I don't know if there is any country that does not recognize public domain but see https://creativecommons.org/share-your-work/public-domain/cc... for more insights on this matter. If we were to trust what is written on this page, it does seem that dedicating your work to public domain is not a simple matter. The CC0 license helps with explicitly waiving as many rights as possible while still protecting you as much as possible with an explicit disclaimer.

Disclaimer: I am not a laywer. This is not legal advice.



(I know to not expect legal advice here)

So you think it is impossible to give up my proprietary rights in france? That sounds stupid and would be a major obstacle. I would suspect it is possible, just not common.

I am very sure it would be possible to do, with proper legal advice or going to a court, but that would kind of defeat my point of avoiding licence headache.


Did you read the CC0 link I shared? It has something to say about this. Quoting the relevant part here:

"More challenging yet, many legal systems effectively prohibit any attempt by these owners to surrender rights automatically conferred by law, particularly moral rights, even when the author wishing to do so is well informed and resolute about doing so and contributing their work to the public domain."

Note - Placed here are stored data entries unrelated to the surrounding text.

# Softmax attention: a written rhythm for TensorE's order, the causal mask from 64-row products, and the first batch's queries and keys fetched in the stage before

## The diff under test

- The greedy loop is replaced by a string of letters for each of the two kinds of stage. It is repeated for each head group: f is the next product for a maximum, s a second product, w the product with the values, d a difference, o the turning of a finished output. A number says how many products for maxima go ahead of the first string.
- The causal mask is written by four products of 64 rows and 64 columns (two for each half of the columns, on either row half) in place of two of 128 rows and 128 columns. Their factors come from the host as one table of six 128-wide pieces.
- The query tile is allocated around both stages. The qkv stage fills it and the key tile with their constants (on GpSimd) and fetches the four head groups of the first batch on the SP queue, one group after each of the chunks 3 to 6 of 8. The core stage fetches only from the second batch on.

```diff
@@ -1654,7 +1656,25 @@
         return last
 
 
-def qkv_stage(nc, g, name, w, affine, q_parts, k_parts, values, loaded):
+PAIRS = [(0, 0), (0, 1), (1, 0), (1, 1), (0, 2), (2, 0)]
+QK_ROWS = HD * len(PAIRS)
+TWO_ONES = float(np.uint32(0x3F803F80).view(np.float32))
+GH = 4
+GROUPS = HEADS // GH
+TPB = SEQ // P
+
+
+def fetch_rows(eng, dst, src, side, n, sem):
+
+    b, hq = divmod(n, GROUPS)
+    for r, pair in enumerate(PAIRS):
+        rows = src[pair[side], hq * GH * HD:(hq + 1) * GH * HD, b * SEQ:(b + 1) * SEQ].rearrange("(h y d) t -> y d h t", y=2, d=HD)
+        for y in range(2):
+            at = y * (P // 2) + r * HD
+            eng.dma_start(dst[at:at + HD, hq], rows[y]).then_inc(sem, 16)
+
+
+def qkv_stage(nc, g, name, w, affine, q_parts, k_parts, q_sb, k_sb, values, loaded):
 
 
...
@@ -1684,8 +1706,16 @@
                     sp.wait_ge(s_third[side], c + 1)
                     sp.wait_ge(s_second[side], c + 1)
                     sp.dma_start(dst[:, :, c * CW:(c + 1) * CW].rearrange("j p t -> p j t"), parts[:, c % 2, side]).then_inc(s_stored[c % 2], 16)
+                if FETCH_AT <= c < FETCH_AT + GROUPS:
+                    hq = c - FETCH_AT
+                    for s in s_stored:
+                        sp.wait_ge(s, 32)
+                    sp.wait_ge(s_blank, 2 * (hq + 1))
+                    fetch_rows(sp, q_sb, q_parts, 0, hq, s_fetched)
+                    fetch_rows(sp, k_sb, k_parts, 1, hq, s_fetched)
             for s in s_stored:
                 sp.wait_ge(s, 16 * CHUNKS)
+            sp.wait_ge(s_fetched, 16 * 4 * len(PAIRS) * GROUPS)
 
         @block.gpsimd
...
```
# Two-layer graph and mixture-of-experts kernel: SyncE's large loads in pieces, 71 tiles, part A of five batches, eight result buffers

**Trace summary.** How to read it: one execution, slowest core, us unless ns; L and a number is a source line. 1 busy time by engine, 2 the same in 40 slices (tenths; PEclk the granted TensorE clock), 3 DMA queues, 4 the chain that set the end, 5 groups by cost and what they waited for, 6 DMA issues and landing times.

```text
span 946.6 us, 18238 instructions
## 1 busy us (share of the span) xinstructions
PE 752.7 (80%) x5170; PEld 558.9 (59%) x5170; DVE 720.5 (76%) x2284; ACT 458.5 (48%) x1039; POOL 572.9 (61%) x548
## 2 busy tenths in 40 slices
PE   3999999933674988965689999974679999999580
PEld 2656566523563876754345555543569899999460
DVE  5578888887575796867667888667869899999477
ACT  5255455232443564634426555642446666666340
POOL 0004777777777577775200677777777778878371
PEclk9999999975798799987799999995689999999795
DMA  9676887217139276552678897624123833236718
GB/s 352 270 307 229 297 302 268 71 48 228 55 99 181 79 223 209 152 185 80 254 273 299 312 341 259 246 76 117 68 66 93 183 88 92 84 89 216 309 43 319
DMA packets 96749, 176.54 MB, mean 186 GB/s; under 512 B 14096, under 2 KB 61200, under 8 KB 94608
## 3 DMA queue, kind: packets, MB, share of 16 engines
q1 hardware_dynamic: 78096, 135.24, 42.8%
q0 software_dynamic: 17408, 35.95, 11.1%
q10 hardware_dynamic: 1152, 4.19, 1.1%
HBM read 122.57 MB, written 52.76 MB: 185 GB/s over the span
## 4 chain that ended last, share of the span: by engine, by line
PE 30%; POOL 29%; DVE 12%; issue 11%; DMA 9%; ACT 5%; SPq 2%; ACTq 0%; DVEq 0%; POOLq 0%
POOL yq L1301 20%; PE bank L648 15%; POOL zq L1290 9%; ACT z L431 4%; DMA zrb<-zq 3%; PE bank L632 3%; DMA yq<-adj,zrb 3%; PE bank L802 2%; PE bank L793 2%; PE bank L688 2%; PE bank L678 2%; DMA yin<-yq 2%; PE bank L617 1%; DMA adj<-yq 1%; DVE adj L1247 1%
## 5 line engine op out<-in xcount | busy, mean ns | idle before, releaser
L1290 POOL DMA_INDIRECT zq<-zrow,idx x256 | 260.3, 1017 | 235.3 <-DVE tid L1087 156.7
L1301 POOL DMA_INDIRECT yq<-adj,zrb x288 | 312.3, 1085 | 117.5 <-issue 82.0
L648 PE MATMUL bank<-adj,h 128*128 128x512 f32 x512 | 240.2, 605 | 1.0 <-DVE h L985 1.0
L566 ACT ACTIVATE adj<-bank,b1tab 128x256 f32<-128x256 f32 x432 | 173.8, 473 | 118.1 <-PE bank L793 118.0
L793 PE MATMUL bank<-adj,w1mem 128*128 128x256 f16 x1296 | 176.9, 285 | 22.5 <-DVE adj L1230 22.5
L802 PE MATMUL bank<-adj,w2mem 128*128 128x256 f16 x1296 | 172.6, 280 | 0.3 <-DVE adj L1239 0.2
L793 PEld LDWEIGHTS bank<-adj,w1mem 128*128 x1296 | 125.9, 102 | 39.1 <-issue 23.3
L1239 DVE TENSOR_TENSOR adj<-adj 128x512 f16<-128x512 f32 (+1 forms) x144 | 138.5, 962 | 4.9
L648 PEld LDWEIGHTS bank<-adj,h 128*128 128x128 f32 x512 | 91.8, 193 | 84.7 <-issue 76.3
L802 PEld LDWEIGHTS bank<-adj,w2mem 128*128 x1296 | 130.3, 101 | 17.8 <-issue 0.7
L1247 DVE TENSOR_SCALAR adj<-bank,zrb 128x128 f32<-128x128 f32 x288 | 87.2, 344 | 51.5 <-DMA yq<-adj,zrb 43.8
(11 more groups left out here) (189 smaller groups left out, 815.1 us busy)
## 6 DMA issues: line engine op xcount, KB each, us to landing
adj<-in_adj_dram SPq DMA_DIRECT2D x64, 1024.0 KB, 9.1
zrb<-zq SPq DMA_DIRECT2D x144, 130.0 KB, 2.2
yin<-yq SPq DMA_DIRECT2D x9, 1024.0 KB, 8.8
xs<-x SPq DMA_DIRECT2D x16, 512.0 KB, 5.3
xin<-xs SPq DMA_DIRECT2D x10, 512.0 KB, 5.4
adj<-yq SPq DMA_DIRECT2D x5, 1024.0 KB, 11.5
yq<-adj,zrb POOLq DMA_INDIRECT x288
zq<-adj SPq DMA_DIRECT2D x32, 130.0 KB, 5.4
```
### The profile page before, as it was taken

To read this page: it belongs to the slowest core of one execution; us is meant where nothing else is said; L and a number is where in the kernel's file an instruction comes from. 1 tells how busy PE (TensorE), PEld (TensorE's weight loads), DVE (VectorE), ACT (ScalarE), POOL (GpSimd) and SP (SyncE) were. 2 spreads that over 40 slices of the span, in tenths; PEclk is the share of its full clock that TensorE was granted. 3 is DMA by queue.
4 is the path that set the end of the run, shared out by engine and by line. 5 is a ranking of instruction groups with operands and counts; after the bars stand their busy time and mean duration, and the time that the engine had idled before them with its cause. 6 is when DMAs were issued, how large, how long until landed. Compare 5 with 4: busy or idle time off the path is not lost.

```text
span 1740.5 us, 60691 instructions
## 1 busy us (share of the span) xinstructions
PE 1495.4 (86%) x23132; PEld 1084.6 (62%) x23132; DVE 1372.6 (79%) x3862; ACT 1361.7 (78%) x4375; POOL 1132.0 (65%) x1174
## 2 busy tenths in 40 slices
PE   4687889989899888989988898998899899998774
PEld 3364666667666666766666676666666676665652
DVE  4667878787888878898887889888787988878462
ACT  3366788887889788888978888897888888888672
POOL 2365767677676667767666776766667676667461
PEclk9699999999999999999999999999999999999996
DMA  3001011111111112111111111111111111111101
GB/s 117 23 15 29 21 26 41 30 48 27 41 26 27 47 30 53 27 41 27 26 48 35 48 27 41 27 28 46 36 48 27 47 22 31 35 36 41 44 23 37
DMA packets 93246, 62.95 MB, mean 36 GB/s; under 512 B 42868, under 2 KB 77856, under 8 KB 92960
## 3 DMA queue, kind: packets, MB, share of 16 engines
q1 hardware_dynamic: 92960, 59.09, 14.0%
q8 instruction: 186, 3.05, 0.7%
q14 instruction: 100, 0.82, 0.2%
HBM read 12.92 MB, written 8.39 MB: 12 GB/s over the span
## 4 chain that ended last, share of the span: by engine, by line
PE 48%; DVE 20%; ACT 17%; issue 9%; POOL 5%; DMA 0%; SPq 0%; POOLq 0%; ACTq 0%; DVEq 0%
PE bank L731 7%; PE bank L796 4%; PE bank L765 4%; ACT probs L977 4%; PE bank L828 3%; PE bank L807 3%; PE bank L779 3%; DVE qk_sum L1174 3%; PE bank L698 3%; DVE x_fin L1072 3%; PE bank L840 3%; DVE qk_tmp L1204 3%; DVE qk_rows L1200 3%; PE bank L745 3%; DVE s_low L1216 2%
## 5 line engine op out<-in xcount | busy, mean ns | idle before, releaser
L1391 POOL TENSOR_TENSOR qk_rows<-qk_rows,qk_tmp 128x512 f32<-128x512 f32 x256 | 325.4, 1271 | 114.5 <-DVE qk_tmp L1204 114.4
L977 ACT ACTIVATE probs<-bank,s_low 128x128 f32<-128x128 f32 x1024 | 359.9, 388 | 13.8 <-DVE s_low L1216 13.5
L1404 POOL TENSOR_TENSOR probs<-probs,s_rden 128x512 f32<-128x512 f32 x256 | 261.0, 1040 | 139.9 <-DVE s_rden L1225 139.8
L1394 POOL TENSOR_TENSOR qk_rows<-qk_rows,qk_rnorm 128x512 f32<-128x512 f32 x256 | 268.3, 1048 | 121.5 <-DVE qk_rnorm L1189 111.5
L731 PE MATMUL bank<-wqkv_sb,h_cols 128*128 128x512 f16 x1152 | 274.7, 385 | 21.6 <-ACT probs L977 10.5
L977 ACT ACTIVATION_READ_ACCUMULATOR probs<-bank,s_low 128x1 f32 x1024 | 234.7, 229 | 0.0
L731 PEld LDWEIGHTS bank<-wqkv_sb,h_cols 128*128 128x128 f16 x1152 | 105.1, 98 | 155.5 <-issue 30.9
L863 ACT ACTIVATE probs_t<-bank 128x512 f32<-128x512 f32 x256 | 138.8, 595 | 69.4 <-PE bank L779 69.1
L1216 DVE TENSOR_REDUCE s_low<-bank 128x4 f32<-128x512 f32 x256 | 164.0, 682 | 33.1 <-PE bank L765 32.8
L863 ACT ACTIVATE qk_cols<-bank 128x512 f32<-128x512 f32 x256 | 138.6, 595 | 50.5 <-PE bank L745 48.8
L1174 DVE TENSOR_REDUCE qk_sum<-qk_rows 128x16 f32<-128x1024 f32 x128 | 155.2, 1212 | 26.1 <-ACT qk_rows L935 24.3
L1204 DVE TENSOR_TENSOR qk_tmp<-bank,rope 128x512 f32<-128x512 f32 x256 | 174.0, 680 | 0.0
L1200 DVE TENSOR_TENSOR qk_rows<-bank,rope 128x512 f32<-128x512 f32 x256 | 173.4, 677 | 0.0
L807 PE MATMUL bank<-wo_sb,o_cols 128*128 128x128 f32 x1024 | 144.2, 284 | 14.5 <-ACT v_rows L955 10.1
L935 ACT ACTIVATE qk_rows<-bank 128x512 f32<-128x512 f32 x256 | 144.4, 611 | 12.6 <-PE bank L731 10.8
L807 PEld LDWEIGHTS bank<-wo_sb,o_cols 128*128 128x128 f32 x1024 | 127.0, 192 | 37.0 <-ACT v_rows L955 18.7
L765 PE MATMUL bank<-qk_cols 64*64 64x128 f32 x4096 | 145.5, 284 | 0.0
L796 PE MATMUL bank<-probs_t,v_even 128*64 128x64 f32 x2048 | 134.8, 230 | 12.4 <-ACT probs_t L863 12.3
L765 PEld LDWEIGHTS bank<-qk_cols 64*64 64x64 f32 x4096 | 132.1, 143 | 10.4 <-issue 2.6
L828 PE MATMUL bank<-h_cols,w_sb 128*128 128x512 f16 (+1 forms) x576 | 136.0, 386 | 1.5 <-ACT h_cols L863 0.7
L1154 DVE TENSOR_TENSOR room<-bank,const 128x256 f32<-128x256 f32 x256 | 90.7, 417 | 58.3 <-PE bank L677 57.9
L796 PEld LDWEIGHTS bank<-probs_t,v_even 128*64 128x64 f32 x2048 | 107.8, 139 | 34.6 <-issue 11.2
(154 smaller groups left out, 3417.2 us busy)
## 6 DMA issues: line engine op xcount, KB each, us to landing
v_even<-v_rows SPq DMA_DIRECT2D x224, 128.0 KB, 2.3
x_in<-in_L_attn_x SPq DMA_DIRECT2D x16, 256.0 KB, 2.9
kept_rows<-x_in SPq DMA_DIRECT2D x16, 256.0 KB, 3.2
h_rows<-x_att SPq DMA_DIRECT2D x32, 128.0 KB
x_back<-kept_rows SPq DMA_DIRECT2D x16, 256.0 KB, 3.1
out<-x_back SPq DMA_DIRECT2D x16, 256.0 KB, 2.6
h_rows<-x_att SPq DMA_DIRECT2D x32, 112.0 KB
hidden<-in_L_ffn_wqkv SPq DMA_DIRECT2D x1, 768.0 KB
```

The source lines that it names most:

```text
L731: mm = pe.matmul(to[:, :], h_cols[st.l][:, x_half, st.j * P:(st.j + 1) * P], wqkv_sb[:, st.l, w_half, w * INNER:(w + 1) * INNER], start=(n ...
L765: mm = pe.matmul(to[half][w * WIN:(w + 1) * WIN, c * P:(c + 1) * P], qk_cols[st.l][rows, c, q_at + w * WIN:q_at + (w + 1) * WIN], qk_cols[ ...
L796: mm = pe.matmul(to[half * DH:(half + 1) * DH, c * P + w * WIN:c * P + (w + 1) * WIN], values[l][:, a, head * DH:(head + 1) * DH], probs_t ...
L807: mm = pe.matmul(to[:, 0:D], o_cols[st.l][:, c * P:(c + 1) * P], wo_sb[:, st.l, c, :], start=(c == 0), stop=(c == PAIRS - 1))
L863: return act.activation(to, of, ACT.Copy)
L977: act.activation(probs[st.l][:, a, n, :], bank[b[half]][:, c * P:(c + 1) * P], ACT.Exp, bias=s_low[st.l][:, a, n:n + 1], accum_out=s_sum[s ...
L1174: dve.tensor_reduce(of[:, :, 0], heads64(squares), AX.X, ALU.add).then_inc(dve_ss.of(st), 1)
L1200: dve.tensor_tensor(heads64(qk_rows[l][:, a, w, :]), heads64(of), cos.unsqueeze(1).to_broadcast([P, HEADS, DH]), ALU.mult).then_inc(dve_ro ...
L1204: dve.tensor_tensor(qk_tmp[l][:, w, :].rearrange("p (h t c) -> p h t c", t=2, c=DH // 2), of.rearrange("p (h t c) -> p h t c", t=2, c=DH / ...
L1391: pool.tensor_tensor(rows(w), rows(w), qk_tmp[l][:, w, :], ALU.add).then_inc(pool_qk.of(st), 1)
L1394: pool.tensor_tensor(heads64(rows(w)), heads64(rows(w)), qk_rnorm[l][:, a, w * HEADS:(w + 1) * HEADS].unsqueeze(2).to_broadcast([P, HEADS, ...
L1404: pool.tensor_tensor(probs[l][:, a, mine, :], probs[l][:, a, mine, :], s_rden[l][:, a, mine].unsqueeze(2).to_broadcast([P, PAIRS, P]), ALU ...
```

I am not saying it is impossible to give up your proprietary rights in France. I don't even know what the laws of France are. But it definitely does not seem like a simple process. For example, almost every license has a separate section dedicated to disclaimer emphasized in either all caps or italics. Those disclaimers are necessary for various reasons or you might be held accountable if your software does not work correctly or, worse, if it causes damage to users. So even if you were to share your work in public domain, what do you do about the disclaimer?

Are you willing to take the risk of omitting a well-written disclaimer drafted by laywers and open yourself to the possibility of being sued by someone because your software did not work the way it was supposed to? If you are going to add a disclaimer there anyway, then you no longer have the benefit of avoiding the overhead you wanted to avoid. In that case, you might as well go with CC0 or a minimal license like ISC, MIT, etc.

The various open source and creative common licenses were made exactly to help creative people like us who are not trained in law but who understand our domain of creativity well. These licenses allow us to be creative and share our creativity with the world without having to worry about whether public domain is applicable in a certain country or not, what the legal framework for it looks like, whether we need to add an additional disclaimer or not, what the precise wording of the disclaimer should be, whether the disclaimer would be valid in other countries or not, and so on.

By the way, I believe I understand quite well where you are coming from. About 15 years ago, when I began releasing some of my hobby projects as open source software, I too wondered if I couldn't just publish everything into public domain. After a lot of discussion on IRC channels, learning from the experts, and reading about open source licenses, I realized it is just simpler to take a well established open source license and use that for my projects.

Disclaimer: I am not a lawyer. This is not legal advice.


Thank you for you exhaustive answer.

"After a lot of discussion on IRC channels, learning from the experts, and reading about open source licenses, I realized it is just simpler to take a well established open source license and use that for my projects."

And I know it is easier, to just use a established licence.

But if I would have wanted the easy way, I would have never started my project in the first place. It is kind of big. Maybe big enough, that I can risk some stupid laws in some countries getting in the way. But I do not like to adopt to stupid laws. I would like it the other way around. The laws should change that try to force making proprietary standard. That might not change if everyone all the time adopts to it.

So I am leaning towards making my stand here. My country (germany) allows it, so I do not think I am in danger of being sued. There might be problems regarding collaboration later on, but this can be worked out, I hope.

edit:

apparently no, in germany you also cannot just release into the public domain. Great.